PROBLEM REQUIREMENTS: Look through the entries below for the string "bank", and copy each line where it is found.

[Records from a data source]

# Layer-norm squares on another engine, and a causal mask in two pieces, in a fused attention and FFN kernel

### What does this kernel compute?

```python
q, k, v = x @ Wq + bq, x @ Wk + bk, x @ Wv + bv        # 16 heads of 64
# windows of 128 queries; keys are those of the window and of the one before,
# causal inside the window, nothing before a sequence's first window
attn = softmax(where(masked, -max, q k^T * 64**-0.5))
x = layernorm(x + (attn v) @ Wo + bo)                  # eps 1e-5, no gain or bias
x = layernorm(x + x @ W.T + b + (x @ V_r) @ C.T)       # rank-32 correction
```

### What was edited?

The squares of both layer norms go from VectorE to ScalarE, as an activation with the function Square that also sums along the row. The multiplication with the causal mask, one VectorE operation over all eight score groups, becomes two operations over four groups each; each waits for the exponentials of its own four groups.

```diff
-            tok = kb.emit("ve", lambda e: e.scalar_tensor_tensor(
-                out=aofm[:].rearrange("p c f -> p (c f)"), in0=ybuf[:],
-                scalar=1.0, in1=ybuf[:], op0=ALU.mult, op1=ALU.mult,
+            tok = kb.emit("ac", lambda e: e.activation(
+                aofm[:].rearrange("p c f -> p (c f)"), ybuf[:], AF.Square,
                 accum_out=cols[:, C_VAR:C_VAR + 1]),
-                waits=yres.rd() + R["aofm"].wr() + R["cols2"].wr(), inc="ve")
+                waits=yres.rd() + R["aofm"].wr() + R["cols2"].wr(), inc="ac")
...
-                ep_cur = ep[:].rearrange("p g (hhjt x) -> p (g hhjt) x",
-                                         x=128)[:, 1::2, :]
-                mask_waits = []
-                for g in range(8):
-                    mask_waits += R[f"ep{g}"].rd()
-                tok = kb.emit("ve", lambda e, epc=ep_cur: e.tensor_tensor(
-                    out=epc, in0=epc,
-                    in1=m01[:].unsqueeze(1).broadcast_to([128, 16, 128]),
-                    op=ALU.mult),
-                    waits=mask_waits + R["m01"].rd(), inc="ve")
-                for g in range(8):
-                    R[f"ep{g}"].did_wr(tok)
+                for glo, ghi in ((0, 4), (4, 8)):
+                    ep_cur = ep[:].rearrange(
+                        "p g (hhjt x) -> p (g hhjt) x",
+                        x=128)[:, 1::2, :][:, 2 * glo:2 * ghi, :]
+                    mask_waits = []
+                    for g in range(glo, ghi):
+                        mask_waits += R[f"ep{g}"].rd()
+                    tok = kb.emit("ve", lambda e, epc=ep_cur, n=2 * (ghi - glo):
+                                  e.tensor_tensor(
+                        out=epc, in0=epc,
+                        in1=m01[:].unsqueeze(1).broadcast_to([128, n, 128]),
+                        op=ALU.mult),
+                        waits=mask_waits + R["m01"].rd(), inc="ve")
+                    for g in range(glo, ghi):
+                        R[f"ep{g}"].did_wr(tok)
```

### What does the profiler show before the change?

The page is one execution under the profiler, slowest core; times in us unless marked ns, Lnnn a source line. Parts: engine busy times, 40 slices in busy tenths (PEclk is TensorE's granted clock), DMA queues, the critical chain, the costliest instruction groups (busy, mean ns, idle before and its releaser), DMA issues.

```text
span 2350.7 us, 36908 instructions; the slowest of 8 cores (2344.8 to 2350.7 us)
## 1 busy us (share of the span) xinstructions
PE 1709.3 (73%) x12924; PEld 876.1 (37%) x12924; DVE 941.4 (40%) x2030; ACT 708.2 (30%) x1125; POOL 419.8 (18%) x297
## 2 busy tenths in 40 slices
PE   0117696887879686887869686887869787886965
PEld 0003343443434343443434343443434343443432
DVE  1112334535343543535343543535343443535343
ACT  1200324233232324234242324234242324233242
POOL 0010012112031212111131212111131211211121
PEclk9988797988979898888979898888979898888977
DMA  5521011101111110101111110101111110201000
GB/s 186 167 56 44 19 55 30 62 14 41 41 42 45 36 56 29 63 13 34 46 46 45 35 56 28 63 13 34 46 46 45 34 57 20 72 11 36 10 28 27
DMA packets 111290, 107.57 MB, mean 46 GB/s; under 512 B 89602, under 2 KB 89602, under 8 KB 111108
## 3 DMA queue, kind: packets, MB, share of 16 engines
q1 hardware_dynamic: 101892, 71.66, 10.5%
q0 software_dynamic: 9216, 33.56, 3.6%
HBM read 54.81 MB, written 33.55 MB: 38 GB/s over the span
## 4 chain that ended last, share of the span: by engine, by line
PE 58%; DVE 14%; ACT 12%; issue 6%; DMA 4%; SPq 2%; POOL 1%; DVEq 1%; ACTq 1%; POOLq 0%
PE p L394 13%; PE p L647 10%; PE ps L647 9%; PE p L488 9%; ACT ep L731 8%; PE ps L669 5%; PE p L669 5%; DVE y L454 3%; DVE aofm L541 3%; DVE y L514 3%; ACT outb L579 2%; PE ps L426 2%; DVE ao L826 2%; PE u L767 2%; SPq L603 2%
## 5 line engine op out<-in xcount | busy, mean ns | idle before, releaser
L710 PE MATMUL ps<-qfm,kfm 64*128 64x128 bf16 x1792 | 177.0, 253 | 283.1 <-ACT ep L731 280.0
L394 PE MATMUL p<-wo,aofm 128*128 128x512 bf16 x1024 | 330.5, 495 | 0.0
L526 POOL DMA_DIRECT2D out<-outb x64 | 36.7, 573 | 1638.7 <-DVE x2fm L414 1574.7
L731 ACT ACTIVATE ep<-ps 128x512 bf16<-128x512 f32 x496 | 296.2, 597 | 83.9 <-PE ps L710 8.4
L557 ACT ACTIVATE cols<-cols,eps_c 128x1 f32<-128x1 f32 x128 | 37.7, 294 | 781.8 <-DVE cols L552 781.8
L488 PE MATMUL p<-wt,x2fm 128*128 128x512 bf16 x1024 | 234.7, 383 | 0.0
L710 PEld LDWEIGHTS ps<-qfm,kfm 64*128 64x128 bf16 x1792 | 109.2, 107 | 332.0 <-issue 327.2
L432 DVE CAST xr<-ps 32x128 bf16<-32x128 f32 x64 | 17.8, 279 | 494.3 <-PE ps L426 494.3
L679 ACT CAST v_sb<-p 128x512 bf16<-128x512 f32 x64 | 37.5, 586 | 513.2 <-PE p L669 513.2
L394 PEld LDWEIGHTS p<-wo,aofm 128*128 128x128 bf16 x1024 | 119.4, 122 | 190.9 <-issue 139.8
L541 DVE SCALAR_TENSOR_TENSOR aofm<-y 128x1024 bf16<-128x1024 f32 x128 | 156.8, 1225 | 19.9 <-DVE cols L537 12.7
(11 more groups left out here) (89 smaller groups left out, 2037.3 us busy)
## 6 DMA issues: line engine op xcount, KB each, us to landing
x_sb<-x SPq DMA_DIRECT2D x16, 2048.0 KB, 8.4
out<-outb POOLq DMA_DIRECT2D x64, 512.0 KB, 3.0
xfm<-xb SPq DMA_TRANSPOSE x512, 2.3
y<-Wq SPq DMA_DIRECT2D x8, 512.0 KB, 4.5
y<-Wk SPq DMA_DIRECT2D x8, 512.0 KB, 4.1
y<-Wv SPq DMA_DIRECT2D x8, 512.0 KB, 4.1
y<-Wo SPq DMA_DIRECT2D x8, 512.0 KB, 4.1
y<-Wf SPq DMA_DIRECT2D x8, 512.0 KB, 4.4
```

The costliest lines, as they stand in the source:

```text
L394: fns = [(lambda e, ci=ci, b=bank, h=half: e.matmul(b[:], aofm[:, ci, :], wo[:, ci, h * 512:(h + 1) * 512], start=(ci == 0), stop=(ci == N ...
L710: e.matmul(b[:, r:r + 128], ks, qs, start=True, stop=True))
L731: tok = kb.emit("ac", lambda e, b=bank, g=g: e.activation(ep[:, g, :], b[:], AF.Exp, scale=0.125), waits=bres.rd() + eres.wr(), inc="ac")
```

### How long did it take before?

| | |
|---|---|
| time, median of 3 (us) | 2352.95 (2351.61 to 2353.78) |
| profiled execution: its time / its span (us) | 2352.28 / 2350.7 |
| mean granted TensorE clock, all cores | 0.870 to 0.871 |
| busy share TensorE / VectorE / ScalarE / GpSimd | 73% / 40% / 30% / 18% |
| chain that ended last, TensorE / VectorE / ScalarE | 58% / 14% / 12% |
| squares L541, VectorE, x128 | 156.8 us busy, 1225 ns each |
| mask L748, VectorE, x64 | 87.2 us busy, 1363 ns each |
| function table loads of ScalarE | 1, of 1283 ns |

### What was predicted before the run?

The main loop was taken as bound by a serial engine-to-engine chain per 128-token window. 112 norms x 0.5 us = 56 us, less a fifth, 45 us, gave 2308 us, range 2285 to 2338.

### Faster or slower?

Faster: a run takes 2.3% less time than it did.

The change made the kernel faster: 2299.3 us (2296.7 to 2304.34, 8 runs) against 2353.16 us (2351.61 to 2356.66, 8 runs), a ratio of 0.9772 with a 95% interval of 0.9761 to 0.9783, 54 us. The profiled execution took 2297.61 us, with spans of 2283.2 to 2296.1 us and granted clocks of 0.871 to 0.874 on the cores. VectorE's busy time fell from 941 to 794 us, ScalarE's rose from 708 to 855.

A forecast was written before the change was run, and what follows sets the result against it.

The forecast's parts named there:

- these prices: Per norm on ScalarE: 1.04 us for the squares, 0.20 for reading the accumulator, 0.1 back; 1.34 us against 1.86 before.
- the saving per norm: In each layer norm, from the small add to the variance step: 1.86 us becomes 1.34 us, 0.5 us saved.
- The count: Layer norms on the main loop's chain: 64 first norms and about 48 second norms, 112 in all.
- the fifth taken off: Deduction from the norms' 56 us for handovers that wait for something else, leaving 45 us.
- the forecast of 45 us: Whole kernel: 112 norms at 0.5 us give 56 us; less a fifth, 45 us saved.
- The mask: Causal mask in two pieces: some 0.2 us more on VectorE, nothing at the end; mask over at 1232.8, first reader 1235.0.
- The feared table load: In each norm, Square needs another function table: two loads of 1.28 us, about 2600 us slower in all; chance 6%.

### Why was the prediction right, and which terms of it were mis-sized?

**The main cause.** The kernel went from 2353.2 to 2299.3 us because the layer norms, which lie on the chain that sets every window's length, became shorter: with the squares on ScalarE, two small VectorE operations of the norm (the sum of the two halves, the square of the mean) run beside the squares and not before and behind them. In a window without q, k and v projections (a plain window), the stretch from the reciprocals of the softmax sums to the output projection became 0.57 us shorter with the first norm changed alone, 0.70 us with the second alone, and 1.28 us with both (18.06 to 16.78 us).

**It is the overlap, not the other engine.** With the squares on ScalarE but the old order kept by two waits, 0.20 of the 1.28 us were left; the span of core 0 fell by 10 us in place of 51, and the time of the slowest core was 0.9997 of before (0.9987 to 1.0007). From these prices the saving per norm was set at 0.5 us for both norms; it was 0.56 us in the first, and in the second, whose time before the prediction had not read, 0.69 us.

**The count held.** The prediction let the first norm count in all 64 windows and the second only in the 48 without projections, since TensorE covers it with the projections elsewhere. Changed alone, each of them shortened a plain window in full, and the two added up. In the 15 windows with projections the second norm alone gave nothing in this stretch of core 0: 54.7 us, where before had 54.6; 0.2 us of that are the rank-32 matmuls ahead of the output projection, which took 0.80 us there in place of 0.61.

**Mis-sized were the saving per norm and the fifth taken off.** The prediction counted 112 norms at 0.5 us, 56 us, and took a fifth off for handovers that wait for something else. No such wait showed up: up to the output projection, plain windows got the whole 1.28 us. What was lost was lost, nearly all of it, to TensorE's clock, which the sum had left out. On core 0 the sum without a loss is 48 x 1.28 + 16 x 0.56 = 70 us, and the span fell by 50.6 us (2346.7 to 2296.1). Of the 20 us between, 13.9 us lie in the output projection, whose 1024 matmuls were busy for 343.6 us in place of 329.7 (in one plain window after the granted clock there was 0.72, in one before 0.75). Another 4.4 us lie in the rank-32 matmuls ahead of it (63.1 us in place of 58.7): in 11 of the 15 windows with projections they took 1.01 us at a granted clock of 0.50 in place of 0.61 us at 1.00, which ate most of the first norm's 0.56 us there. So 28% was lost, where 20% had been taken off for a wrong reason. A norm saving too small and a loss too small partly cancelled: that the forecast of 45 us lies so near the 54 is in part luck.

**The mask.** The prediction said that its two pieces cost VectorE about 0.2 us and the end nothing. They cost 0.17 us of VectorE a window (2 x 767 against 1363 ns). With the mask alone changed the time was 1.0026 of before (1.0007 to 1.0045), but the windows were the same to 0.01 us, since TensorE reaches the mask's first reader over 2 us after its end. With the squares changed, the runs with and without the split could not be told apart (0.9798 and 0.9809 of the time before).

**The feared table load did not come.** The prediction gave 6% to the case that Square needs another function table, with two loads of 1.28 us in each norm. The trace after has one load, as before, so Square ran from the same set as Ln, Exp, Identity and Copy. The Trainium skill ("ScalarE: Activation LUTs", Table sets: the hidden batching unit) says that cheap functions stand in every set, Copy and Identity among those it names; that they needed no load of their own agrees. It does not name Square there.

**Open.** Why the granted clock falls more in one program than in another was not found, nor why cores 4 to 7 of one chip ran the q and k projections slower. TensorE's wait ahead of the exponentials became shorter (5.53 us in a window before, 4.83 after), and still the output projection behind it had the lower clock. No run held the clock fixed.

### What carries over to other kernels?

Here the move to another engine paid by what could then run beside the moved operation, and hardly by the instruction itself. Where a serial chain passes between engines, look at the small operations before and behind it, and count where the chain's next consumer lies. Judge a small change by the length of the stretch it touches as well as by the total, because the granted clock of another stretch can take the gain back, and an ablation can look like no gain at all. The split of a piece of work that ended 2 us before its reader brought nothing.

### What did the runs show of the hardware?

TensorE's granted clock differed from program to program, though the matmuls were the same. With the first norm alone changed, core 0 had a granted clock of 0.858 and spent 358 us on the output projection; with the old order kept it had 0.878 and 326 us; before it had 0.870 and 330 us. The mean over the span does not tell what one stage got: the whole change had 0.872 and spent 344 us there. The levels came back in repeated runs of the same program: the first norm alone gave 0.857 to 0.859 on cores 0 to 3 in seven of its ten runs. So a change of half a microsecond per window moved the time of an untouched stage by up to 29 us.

ANSWER SECTION:
L394: fns = [(lambda e, ci=ci, b=bank, h=half: e.matmul(b[:], aofm[:, ci, :], wo[:, ci, h * 512:(h + 1) * 512], start=(ci == 0), stop=(ci == N ...
L731: tok = kb.emit("ac", lambda e, b=bank, g=g: e.activation(ep[:, g, :], b[:], AF.Exp, scale=0.125), waits=bres.rd() + eres.wr(), inc="ac")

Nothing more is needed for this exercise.